Sayın Bahçeli’nin diğerlerini suçlamasına gerek yok. Kamuoyu ondan bir şey bekledi. Ne bekledi? Ankara’nın orta yerinde 35-40 yaşında, kendisi ile geçmişte mesai arkadaşlığı yapmış, ülkü Ocakları genel Başkanlığı yapmış Sinan Ateş öldürülüyor. Bir insan; genel başkanlığı bırak, mesai arkadaşlığını bırak, dava ocakları başkanlığı yapmış olmasını da bırak… Dönüp ailesine, ‘başınız sağ olsun, acınızı paylaşıyorum’ demez mi? ‘Bu olay, kabul edilemez. Kabul etmiyoruz. Ucu nereye dayanırsa dayansın, bununla ilgili Gerekli şeyler yapılmalı’ demez mi? ‘Bizim ülküdaşımızdır, kim ki ona silah sıkmışsa, bize sıkmıştır’ demez mi? Dedin mi? Demedin. Ne diyorsun? ‘Sabrımızı taşırmayın, bilmem ne yaparız…’ Diğerini suçlayacağına, diğerini tehdit edeceğine, siyaseten kendine yer ayarlayacağına hakikate sahip çıkmak, vicdanlı davranmak, insani davranmak, Türkiye’nin geleceğine katkı sunmak gerekmez mi? Ondan beklenen buydu. 15 gün oldu. Dedi mi, demedi. Neyi konuşuyoruz biz.
“BU BAŞLAR OLDUĞU SÜRECE, TÜRKİYE’DE FAİLİ MEÇHULLER ÇOĞALIR”
Ondan sonra soruyorlar. Muhsin Yazıcıoğlu davası kapatılıyor mu? Kapatılıyor. Bu başlar olduğu sürece, Türkiye’de; faili meçhuller çoğalır, beşerler bildikleri üzere devinim ederler.
Torbacı… neden öldürdün diye soruluyor. Tutanaklarda var. Davam vardı. Yargıtay’da sorunlarım vardı. Bana Yardımcı olmasını istedim. Yapmadı, Gerekli ilgiyi göstermedi.

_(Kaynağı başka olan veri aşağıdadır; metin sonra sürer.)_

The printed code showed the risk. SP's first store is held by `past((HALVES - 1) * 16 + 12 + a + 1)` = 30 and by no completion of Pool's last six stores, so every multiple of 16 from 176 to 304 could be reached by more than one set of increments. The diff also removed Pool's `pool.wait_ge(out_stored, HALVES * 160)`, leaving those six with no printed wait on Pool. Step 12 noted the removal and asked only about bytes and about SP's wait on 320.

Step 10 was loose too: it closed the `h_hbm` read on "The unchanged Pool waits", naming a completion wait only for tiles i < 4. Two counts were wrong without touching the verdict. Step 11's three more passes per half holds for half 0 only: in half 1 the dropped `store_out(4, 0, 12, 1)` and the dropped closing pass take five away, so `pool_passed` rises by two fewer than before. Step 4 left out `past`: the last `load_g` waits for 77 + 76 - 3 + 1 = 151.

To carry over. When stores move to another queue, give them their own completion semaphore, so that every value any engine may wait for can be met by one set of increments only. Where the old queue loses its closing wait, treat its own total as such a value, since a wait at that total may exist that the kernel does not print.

Bu yüzden… ‘Öldürdük’ de demiyor. ‘Korkutmak gayesiyle ayaklarına sıkmayı düşünmüştük, Hadise Öbür bir yere evrildi.’ Bu işleri yapanlar, sonrasını da planlıyorlar. Nasıl Anlatım verilmesi gerektiği ile ilgili bir kurgu yapıyorlar, esasen.
“BİR YERE KADAR GETİRİYORLAR, ÖTESİNİ KARARTIYORLAR”
Geleceği paylaşmak ve Birlikte yaşamak iradesi çoğalacak ve güçlenecekse Türkiye’de; kime yapılırsa yapılsın, kim yaparsa yapsın; insan öldüren, insanı katledenlere karşı topyekûn bir davranış geliştirmemiz lazım. oy almak uğruna değil, insanları yaşatmak uğruna Siyaset yapmamız lazım.
Hiçbir hadisenin karanlıkta kalmaması için Aleni şeffaf bir süreç yönetilmelidir. İçişleri Bakanı bu mevzuda ne yazık ki, görevini yapmamıştır. Çıkmış, hadiseyi anlatıyor: ‘Biz Tüm sanıkları adalete teslim ettik, biri hariç.’ Kim yaptı, kim emretti; sorunun yanıtı yok. Ne için öldürdünüz, yanıtı yok. Bir yere kadar getiriyorlar, ötesini karartıyorlar.”